Razões socioculturais:

•             Baixos índices educacionais da população, o que se reflete na escolha de seus péssimos representantes. Esses mesmos índices vergonhosos de educação formal resultam em toda a sorte de subempregos, favorecimentos espúrios por alguns trocados a mais e apatia cultural. Atraso, enfim. Bom exemplo da falta que faz o estudo é a questão prisional. É sabido que as penitenciárias com projetos sólidos de ressocialização baseados em estudo, trabalho e religião conseguem resultados importantes no caminho da recuperação de parte dos apenados e sua inserção no mercado de trabalho na vida após as grades. E essa parece ser, inclusive, importante via para o enfraquecimento das fações, pois, elas se fortalecem justamente pela ausência de perspectiva para os presos e pela desassistência de suas famílias, que passam a ser cobertas pelo assistencialismo dos “irmãos melhor estruturados”, assim que o detento faz a escolha por uma das organizações criminosas.

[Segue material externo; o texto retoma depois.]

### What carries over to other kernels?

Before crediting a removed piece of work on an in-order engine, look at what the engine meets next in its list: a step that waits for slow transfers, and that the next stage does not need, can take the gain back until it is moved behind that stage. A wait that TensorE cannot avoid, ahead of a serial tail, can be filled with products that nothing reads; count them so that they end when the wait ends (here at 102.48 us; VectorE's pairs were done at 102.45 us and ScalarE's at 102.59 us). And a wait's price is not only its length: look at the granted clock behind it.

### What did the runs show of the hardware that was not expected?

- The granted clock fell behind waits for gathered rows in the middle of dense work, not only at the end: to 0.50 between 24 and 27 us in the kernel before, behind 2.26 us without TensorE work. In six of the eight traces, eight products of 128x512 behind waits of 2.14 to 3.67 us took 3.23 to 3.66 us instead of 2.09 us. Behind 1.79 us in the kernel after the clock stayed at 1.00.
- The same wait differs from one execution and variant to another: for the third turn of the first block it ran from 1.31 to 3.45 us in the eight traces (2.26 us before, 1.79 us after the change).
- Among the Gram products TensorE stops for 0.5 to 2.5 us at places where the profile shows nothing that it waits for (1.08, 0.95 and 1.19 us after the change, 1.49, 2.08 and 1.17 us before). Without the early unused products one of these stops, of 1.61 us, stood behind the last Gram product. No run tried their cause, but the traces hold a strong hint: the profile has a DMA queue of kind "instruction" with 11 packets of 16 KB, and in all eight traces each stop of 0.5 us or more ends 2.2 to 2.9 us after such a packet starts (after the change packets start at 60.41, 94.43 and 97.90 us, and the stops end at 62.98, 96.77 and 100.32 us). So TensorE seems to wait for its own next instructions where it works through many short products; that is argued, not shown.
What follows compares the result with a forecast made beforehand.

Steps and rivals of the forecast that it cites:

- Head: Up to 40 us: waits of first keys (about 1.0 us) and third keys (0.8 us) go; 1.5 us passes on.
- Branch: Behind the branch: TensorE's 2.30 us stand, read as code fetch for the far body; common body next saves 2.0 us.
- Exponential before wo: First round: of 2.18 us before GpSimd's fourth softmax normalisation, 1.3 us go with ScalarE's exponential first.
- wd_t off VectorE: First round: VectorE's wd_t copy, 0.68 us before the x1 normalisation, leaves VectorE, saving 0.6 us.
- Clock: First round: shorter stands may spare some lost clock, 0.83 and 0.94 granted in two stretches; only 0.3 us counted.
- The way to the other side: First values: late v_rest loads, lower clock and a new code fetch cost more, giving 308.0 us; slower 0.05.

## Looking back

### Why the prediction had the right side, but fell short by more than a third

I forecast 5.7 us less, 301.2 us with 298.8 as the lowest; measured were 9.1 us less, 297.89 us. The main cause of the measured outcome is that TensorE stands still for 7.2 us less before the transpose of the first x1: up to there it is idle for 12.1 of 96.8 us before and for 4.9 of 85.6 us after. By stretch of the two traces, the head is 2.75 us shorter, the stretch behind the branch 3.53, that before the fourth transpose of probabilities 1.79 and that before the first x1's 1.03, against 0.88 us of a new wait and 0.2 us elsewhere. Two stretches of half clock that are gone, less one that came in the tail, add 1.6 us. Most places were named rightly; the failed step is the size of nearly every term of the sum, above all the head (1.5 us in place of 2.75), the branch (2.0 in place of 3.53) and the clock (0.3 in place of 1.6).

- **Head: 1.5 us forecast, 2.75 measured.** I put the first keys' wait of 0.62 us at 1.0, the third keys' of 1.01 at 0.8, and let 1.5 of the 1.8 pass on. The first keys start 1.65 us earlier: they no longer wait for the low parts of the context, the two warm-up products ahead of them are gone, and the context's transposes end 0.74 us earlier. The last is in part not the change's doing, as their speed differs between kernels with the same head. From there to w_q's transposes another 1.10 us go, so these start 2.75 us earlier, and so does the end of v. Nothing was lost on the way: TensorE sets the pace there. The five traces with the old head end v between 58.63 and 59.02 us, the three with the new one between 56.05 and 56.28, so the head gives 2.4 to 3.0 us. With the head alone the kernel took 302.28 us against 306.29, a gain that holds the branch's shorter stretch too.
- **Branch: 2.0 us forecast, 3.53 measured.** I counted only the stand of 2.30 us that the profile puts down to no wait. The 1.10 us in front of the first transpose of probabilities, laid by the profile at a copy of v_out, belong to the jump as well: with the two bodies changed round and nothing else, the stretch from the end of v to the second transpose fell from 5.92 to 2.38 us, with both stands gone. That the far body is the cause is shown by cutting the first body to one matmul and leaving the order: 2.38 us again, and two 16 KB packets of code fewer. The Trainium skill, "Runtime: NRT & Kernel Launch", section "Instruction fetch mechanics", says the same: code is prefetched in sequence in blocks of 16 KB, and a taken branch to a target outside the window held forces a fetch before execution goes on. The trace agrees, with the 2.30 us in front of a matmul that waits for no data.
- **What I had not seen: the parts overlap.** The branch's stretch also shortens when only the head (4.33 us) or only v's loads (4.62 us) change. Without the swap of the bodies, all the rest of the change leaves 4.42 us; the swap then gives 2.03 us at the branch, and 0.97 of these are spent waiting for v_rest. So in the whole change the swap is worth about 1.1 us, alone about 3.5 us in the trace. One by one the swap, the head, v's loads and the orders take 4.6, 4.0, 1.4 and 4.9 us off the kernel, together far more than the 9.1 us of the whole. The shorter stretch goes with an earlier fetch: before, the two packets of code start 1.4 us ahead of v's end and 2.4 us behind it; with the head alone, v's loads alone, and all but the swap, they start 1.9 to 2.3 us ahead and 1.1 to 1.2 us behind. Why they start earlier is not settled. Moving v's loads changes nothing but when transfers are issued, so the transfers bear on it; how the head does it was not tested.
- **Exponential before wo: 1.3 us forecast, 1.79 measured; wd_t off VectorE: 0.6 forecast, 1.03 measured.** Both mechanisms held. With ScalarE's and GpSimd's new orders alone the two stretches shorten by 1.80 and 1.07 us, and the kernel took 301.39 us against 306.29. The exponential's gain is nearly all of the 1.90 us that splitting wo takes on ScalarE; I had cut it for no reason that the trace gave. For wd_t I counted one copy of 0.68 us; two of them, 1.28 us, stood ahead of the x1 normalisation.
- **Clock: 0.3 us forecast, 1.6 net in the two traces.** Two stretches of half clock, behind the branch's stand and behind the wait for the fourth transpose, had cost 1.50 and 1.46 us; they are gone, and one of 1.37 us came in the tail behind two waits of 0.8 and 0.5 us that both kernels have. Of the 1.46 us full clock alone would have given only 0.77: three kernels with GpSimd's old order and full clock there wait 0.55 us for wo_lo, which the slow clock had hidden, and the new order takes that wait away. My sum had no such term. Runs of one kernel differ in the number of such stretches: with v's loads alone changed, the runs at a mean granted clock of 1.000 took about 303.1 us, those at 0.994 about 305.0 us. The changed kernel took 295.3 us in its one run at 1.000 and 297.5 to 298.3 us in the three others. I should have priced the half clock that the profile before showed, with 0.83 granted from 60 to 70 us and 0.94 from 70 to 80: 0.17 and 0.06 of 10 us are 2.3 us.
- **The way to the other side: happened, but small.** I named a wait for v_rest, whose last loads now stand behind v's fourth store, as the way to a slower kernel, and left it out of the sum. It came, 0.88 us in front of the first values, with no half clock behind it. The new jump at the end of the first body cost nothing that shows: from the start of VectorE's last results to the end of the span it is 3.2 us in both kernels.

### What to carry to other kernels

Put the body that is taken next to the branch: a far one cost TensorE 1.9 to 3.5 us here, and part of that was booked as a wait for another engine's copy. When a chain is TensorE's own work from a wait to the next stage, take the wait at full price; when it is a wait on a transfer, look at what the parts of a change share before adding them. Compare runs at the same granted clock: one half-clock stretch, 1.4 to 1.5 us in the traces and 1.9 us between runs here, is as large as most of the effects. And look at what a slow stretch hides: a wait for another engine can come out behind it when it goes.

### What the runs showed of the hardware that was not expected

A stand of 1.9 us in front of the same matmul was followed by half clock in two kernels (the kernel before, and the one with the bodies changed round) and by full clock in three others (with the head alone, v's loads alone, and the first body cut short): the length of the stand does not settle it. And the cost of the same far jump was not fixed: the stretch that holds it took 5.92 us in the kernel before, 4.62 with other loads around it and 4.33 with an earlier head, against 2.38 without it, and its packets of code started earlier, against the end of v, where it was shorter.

•             Pais e familiares omissos na educação dos jovens: esta eu modestamente entendo como a razão mais determinante. Casado com veterana e competente professora do ensino médio, somos testemunhas da degradação do nível educacional da maioria dos alunos. Educação familiar, frise-se, aquela que vem de pai e de mãe. Não mexer nas coisas dos outros, respeitar os mais velhos, devolver o brinquedo do amiguinho, obedecer aos bons e velhos "limites". Os alunos de hoje, em geral, são desrespeitosos, malcriados e arrogantes (e nas escolas particulares o quadro não é melhor, sabiam?). A parte boa ainda está preservada e sempre existirá – serão os líderes de amanhã. Entretanto, a quantidade de marginaizinhos já é assustadora e está aumentando. Os pais, quando estão juntos, atribuem à escola a missão de educar as criaturas (quando não delegam isso ao Serviço Militar). Na falta de tempo para as crianças, enchem-nas de presentes e doces, gerando jovens inseguros, desobedientes e….obesos. Quando os pais são separados, a criança é deixada sob os cuidados das creches, de parentes ou vizinhos e fica lá, empinando pipa em laje. É crônica de uma morte anunciada, como já nos dizia Gabriel Garcia Marques – e que ocorrerá até os 27 anos, pois, esta é a expectativa de vida dos envolvidos com o tráfico.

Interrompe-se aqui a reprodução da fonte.